## What you have to do
Every line holding the string "final" should be copied out of the listing.

%%

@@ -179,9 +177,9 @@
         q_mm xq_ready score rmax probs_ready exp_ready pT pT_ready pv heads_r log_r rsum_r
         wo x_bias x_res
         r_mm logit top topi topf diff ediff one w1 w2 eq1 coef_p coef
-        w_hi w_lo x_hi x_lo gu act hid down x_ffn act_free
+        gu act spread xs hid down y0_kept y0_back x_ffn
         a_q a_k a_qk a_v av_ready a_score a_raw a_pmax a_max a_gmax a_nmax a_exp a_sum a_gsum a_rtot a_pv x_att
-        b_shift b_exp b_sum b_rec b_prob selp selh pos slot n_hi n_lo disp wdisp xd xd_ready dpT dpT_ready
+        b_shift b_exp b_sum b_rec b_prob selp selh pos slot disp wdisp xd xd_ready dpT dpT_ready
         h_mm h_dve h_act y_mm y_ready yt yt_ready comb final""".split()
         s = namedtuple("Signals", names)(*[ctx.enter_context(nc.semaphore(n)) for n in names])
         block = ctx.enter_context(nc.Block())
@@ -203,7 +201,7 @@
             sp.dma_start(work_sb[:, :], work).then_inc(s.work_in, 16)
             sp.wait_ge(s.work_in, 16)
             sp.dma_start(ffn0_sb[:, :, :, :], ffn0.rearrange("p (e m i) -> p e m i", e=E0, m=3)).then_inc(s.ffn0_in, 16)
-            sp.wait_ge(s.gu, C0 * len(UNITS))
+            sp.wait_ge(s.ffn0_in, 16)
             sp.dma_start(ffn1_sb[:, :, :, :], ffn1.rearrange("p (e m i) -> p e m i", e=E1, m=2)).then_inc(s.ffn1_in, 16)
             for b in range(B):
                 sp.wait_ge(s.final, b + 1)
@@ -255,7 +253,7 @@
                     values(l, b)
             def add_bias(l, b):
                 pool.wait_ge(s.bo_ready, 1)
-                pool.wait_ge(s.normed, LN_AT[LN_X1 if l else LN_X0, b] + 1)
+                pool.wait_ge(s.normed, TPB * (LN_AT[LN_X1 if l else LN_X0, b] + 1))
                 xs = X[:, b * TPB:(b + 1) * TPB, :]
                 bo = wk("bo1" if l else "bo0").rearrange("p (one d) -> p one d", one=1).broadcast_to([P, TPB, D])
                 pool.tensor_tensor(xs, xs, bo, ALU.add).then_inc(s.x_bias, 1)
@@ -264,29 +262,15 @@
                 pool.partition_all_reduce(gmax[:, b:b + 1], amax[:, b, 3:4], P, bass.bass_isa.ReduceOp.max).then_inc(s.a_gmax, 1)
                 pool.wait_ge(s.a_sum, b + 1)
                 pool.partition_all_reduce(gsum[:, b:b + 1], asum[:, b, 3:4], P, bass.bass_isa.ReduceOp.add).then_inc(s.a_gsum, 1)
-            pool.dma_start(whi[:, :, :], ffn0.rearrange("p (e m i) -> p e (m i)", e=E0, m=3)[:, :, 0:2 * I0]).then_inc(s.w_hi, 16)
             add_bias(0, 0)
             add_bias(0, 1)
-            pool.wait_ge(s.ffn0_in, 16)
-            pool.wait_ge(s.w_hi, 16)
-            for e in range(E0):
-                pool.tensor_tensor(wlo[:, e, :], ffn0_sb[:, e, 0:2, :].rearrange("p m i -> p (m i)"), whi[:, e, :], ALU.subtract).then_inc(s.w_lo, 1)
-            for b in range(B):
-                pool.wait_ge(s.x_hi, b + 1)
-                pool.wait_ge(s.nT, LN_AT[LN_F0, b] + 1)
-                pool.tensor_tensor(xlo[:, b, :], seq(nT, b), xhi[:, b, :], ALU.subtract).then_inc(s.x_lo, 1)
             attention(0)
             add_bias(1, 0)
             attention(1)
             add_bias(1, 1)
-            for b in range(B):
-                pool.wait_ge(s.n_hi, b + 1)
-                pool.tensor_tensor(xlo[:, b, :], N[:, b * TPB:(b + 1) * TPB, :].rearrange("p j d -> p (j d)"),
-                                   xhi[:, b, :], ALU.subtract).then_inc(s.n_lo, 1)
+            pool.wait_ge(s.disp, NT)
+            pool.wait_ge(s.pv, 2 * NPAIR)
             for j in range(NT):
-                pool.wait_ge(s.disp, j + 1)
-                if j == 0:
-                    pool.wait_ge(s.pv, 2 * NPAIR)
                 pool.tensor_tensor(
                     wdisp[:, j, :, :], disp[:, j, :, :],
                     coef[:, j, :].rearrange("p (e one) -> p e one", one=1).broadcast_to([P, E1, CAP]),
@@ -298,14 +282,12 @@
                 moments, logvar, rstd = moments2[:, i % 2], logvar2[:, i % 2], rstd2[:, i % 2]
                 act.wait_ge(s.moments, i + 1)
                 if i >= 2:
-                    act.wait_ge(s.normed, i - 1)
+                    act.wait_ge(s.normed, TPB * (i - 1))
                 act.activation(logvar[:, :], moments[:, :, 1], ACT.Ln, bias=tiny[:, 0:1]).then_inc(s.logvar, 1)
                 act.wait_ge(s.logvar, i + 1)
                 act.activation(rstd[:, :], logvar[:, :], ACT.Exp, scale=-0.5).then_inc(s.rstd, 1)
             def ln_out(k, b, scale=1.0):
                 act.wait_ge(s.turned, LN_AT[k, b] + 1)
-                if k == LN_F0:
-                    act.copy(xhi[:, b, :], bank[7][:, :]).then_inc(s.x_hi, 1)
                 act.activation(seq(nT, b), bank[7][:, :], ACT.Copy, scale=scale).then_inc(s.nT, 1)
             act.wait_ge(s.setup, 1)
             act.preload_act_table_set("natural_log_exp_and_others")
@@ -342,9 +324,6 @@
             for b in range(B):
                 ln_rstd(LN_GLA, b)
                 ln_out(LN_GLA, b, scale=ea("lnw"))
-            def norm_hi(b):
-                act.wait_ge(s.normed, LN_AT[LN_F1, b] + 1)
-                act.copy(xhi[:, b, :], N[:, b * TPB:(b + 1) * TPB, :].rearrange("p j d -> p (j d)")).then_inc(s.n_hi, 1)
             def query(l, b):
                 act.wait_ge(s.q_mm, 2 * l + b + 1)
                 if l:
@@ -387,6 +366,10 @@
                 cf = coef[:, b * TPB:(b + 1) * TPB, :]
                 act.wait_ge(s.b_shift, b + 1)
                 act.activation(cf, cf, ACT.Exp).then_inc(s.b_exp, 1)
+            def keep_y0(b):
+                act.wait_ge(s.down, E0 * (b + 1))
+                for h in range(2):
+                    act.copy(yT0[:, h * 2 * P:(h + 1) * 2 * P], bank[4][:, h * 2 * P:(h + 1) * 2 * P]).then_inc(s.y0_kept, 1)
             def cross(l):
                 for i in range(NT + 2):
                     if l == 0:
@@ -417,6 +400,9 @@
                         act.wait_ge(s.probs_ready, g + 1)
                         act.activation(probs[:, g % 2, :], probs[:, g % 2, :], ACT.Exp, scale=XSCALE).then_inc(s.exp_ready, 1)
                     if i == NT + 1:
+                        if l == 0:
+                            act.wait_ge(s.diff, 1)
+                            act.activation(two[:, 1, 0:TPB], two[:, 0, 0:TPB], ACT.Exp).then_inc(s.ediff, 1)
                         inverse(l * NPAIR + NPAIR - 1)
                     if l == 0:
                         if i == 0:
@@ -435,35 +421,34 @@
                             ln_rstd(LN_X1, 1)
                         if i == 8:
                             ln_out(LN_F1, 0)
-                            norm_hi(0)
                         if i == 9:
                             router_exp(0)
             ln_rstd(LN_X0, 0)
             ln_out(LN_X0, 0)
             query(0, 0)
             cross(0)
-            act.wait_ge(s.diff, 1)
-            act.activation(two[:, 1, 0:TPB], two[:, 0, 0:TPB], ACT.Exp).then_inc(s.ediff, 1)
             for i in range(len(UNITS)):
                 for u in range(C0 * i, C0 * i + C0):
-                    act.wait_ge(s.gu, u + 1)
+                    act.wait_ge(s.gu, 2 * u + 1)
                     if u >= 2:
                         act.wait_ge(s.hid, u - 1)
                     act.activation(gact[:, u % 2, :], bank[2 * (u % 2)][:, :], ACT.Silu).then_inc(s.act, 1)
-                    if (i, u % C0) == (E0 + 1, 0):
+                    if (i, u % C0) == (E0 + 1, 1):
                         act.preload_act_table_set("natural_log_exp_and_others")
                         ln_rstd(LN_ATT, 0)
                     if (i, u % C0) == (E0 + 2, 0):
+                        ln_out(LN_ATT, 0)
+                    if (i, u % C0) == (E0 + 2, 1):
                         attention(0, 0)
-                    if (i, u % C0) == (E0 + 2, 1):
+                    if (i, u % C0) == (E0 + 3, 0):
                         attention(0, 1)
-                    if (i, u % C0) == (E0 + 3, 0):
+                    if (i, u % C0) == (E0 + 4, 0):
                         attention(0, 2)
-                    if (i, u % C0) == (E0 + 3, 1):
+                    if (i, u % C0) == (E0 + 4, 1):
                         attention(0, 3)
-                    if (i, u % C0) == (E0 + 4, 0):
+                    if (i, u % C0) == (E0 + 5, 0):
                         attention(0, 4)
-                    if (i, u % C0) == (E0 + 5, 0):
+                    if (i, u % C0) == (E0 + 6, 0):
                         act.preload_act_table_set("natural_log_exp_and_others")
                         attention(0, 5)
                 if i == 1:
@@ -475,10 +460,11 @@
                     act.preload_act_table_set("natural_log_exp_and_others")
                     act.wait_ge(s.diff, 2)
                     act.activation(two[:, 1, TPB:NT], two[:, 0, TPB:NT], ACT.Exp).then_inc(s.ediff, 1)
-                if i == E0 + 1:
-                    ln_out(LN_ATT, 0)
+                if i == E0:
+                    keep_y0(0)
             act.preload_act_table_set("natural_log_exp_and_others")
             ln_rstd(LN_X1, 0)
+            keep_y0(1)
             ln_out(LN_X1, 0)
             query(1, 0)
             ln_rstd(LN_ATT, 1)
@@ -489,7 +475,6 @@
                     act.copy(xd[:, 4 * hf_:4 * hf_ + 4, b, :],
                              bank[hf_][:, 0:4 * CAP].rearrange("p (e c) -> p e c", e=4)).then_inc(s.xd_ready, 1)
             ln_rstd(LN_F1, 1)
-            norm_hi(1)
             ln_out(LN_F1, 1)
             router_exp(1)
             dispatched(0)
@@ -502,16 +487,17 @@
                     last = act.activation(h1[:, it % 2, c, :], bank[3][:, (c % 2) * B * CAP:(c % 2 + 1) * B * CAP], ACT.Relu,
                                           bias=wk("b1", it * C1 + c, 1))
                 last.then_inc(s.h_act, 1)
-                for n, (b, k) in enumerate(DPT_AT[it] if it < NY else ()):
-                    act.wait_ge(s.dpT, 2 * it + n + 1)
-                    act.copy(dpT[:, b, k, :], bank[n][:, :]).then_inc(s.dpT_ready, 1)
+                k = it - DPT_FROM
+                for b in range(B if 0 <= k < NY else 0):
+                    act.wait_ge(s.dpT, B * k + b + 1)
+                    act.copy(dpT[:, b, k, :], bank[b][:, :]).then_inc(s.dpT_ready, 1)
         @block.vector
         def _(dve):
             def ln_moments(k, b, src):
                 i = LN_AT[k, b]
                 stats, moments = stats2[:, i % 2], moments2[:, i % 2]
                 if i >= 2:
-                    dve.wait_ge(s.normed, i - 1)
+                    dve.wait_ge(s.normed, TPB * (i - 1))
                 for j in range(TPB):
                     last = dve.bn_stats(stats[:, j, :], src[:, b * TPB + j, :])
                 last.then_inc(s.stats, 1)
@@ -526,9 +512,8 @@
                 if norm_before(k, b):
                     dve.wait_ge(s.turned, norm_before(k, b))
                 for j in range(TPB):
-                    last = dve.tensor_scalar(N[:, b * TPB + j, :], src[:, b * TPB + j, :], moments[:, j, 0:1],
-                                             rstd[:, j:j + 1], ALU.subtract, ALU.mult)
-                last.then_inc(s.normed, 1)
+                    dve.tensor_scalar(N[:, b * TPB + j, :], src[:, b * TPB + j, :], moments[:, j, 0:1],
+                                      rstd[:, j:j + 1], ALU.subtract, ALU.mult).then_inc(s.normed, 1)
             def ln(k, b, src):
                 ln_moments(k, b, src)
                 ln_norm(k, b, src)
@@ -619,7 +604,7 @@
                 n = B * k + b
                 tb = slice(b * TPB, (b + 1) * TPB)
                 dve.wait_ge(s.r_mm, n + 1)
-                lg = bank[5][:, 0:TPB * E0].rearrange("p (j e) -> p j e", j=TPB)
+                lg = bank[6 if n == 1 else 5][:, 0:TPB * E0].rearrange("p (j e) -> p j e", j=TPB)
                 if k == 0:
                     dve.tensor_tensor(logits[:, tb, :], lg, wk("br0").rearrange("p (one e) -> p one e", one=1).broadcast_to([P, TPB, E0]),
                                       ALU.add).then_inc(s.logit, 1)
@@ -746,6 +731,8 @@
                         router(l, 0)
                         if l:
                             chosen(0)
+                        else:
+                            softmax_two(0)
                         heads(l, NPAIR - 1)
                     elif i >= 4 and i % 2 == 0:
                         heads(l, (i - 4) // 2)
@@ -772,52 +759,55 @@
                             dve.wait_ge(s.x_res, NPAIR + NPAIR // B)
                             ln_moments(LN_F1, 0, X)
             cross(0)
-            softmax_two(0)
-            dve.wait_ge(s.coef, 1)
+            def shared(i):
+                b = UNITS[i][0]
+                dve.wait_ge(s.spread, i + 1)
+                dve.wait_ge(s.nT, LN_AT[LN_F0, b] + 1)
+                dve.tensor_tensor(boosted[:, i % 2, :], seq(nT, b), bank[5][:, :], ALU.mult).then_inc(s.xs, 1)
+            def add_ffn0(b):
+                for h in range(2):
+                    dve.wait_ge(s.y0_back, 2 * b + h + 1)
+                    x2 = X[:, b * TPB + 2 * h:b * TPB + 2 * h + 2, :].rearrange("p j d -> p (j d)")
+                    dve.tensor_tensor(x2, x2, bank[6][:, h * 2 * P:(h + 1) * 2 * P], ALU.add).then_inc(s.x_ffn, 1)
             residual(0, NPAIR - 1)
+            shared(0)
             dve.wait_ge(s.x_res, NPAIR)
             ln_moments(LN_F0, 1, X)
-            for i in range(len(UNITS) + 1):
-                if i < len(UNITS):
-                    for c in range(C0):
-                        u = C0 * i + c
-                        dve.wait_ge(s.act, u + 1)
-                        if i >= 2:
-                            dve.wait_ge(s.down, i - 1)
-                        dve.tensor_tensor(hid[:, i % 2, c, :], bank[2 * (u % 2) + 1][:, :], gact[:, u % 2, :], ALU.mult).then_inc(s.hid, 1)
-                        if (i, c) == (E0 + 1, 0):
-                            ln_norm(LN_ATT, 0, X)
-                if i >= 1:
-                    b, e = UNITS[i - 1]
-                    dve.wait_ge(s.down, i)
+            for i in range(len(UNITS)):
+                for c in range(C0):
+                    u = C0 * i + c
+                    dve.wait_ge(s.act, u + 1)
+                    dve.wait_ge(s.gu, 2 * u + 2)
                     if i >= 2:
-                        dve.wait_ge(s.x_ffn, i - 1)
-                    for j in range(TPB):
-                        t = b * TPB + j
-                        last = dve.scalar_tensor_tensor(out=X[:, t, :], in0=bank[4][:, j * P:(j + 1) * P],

%%

## Task output
         h_mm h_dve h_act y_mm y_ready yt yt_ready comb final""".split()
                 sp.wait_ge(s.final, b + 1)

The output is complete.